Хотя этот способ выживания медовых муравьев не приводит к смерти или, точнее, именно потому, что он не приводит к смерти, эта муравьиная история показалась мне из всех самой жестокой: ведь разумнее, чем у них, просто не бывает. Поскольку мне нравится все, что логично, я постоянно думаю о том, отчего в связи с муравьями у меня в сознании часто возникает слово «нечеловеческий», а ведь по отношению к другим, значительно больше похожим на людей животным, я никогда бы его не употребила: это и парадоксально, и смешно — считать природу «человеческой» или «нечеловеческой».
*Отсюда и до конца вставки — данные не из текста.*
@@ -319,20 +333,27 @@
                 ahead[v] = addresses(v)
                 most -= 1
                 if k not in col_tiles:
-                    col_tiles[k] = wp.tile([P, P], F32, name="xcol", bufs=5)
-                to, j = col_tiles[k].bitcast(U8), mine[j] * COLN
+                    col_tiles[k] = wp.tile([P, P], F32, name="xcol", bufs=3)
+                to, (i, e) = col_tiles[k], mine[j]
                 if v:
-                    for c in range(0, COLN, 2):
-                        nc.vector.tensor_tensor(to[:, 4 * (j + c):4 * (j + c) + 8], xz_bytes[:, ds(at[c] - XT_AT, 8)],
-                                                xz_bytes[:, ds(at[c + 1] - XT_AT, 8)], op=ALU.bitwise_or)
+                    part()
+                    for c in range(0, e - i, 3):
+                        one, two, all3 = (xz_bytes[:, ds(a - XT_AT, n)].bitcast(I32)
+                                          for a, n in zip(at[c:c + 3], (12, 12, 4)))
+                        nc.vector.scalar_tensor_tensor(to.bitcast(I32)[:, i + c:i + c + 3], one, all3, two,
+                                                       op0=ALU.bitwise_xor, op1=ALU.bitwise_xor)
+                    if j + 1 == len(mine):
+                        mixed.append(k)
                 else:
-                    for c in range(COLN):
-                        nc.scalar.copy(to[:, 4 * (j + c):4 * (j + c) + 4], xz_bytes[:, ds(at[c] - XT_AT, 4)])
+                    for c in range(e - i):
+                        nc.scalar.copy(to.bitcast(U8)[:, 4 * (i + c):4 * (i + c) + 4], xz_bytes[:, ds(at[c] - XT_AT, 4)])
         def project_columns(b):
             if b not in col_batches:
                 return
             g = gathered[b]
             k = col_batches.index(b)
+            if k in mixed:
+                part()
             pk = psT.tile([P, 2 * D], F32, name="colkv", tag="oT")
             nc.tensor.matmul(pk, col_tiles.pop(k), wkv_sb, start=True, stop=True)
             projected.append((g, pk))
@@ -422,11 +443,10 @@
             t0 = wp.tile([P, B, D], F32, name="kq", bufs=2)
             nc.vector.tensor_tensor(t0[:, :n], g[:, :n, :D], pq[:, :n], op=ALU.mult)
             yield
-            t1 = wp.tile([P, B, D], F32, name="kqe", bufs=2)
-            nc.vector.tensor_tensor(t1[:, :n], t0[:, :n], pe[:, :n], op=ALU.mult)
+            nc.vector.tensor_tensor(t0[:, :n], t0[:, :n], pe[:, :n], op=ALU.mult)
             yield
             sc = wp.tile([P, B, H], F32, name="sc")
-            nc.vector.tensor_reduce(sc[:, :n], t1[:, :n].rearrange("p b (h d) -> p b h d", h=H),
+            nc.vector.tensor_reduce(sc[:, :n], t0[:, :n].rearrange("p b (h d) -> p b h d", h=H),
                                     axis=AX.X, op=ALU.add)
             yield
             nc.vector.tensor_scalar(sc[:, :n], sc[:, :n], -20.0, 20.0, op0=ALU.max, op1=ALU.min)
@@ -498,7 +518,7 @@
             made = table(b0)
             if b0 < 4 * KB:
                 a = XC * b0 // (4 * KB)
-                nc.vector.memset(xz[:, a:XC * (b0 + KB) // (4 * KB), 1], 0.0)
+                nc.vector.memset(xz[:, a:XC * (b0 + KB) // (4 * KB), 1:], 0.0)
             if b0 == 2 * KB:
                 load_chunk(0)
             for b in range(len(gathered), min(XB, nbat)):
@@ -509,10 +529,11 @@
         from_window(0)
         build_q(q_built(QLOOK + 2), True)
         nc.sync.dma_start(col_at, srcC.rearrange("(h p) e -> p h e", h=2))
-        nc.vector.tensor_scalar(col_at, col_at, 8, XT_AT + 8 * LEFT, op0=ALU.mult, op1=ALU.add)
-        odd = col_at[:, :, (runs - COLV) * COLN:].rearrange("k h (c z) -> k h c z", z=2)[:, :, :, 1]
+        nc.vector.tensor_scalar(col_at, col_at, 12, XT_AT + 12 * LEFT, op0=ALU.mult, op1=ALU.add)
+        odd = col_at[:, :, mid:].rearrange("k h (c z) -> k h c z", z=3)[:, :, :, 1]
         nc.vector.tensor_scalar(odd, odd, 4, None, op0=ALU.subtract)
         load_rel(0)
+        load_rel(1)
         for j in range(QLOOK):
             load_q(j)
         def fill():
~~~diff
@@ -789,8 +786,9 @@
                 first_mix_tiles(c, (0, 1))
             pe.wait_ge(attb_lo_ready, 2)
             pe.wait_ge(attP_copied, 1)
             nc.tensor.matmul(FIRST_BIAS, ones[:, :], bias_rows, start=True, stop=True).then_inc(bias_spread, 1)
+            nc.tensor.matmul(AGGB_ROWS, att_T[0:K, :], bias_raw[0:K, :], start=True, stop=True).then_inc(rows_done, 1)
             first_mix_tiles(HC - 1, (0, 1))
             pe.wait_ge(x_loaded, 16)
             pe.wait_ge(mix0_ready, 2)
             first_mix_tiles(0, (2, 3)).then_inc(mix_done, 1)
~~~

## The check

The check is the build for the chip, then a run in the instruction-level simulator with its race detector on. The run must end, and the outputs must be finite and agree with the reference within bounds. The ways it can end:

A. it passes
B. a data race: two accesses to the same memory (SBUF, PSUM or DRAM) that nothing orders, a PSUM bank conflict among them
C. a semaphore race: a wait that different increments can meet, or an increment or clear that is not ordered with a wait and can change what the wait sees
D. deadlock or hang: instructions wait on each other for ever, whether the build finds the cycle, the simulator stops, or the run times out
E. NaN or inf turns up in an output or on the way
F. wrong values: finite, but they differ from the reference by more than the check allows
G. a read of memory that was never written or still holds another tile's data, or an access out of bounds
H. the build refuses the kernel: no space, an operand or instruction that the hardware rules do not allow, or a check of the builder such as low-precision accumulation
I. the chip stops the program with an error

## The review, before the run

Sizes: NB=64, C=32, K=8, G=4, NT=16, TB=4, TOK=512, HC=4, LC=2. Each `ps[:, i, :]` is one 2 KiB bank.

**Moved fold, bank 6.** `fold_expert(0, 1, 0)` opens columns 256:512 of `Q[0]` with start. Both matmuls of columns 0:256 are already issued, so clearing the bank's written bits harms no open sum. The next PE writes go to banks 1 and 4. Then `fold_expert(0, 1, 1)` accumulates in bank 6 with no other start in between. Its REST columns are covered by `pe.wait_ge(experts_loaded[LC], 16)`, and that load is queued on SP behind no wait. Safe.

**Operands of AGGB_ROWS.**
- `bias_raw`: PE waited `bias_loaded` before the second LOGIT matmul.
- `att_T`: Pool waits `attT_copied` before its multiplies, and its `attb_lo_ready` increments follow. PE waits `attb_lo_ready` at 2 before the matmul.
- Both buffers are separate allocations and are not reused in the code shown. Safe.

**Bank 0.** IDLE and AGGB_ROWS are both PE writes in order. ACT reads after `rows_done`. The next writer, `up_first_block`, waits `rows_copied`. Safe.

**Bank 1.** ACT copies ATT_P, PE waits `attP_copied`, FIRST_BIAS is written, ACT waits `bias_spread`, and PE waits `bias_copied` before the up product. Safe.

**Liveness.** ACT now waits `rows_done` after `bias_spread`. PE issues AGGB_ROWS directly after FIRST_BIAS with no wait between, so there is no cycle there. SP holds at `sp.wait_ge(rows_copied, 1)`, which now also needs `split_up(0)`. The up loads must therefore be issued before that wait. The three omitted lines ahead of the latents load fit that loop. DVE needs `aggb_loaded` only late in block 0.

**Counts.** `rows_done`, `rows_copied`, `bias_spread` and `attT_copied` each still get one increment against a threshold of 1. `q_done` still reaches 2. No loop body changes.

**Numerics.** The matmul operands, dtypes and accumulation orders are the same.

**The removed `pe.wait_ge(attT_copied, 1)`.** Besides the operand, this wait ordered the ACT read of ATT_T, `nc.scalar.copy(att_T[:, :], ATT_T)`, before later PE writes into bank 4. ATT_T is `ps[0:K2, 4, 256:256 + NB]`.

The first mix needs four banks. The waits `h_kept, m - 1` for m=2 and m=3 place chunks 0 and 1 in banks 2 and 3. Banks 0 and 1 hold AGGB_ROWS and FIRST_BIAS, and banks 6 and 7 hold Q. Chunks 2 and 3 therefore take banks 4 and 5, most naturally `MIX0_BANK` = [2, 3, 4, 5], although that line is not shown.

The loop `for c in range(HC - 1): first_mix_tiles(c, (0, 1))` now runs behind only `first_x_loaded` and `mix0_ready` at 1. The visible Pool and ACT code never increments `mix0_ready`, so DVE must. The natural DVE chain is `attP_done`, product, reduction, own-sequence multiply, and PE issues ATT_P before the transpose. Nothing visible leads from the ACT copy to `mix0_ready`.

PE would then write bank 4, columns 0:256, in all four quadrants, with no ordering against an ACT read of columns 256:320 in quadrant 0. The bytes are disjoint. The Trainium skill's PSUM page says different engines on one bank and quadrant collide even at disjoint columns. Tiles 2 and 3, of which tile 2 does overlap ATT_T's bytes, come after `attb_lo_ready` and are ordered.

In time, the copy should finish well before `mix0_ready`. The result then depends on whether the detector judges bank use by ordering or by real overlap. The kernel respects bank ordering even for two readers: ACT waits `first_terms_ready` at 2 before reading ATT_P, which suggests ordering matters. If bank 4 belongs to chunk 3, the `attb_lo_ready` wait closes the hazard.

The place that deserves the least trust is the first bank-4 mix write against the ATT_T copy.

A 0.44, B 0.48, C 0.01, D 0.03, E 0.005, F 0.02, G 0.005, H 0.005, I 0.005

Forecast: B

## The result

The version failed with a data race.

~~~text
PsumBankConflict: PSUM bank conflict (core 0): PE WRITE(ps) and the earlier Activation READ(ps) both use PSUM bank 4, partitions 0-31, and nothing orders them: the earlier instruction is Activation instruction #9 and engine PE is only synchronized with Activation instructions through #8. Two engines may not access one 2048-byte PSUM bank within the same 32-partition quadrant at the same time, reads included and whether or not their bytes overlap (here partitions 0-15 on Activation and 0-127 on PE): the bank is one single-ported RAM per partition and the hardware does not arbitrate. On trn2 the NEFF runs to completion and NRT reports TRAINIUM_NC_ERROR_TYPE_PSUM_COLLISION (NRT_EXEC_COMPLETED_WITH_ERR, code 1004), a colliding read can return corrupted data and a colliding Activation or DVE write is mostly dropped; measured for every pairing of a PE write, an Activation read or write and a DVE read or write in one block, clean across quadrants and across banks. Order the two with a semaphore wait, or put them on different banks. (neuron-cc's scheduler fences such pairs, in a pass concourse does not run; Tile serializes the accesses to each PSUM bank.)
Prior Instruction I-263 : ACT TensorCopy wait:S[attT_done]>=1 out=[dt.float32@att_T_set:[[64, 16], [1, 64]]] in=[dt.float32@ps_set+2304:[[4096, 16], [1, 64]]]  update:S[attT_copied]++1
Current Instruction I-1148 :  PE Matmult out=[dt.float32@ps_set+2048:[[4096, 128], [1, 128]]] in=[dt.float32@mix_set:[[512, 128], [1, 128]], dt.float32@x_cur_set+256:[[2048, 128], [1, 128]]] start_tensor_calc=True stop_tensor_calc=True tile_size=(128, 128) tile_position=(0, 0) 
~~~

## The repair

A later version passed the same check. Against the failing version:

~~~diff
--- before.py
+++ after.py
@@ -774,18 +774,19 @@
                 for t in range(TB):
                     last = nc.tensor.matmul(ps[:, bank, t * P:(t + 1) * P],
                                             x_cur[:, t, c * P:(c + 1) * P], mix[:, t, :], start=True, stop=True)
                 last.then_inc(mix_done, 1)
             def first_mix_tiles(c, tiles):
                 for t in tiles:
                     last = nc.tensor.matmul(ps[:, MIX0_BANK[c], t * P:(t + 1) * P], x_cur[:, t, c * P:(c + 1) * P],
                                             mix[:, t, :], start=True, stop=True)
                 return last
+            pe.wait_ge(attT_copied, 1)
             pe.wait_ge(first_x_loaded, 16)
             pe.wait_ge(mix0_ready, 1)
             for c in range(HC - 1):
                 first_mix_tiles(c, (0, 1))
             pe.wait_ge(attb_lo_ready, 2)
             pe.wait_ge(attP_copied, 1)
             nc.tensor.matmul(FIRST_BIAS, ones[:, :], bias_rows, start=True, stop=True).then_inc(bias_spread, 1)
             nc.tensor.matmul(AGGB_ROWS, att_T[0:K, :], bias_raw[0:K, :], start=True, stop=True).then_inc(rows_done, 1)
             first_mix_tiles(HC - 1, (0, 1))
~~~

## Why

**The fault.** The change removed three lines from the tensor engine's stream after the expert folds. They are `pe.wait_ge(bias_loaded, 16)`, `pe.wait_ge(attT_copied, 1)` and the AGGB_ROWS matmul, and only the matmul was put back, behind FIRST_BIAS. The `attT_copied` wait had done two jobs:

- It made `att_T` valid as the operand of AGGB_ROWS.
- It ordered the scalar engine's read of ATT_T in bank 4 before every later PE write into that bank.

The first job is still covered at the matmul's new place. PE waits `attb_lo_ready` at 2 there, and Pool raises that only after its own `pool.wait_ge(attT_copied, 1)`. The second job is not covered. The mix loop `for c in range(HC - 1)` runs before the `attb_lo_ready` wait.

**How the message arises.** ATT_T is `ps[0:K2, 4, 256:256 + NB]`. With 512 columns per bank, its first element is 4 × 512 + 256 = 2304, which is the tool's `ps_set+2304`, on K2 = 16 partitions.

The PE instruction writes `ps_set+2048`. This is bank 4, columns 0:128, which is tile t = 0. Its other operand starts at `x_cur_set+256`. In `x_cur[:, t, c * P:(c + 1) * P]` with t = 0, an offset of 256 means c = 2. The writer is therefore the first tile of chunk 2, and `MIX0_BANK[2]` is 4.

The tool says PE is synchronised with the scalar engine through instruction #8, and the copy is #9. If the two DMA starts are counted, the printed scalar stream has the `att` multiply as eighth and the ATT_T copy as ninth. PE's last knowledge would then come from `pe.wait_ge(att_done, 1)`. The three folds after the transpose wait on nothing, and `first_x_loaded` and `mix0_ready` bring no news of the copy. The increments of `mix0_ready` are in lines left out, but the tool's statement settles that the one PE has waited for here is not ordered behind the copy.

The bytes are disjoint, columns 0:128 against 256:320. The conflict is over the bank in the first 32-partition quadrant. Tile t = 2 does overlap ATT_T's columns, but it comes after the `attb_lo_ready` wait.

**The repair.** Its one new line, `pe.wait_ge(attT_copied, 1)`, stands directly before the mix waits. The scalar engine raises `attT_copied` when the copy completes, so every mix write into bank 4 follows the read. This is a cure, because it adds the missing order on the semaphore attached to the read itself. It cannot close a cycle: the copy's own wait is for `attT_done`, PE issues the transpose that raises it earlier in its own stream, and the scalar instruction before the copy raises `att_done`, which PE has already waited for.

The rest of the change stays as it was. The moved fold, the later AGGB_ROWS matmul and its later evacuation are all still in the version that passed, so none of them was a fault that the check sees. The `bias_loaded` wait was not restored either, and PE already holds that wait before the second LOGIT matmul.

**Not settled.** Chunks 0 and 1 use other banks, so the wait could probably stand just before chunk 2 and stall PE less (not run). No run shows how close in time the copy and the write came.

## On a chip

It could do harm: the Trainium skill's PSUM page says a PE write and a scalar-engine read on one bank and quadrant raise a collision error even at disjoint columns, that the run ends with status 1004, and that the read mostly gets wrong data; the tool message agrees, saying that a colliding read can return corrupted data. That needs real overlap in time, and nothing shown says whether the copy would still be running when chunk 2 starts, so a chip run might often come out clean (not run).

Тут я не нашла ответа более содержательного, нежели мое нелогичное чувство. Муравьи дают нам образец государственного устройства, способного существовать в течение ста тридцати пяти миллионов лет или даже дольше. Но кому хочется жить так, как муравьи? А кому хочется погибнуть? Я-то решилась на гибель, и по утверждению Франца, это очень на меня похоже. Вечно я должна на что-то решаться. Никто от меня не требует, чтобы я жила, как муравьи, но я со всей страстью отказываюсь так жить, пусть даже ценой своей гибели.
* * *
С того дня, когда я подкараулила жену Франца у ее квартиры, когда вечером я обнимала Франца подобно обезьяне, я видела его только в музее, куда он приходил по делам, причем не чаще одного раза в неделю, поскольку необходимое организационное переустройство как в смысле кадрового состава, так в смысле управления было почти завершено. Назначили нового директора, уволили нескольких сотрудников. Не знаю, почему не уволили меня, но это так. То ли я выполняла свою работу на совесть, как и двадцать лет назад, то ли в суматохе преобразований никто не заметил, что я ее не выполняю. Во всех поворотах и переворотах вокруг я принимала участие лишь в той мере, в какой они связывали меня с Францем или отдаляли от него.
Теперь, когда его жена обо мне все узнала, он на неопределенный срок должен отказаться от визитов ко мне — вот так он сказал. Мы сидели в саду итальянского ресторана в районе Моабит, где Франц не боялся встретить знакомых. Впервые за долгое время я вспомнила своего мужа, который сейчас в Помпеях или на Гималаях, а может, и в Берлине, но только не у меня. Порывом ветра на наш столик принесло цветочек липы, хотя пора цветенья давным-давно прошла. По-моему, я заплакала и спросила Франца, что же теперь будет, а он промолчал. Только тот миг, когда Франц провел кончиками пальцев по моей щеке, я помню прекрасно. Сквозь листву липы солнечные лучики пробивались к его лицу и разжижали серо-голубой цвет его глаз.
Между той минутой и утром, когда все подходы к музею оказались перекрыты, прошло какое-то время, дни и недели, о которых я помню только то, что их пережила. Воспоминания теряют опору, туман клубится над пучиной усталости, и теперь тоже. Брахиозавр стал мне чужим. Он перешел на их сторону — Франца и его жены. Как цербер скалил он на меня зубы. Не было больше ничего заговорщицкого в его улыбке с высоты. Позже, когда Франц окончательно меня покинул, я с брахиозавром помирилась. Он опять принадлежал мне.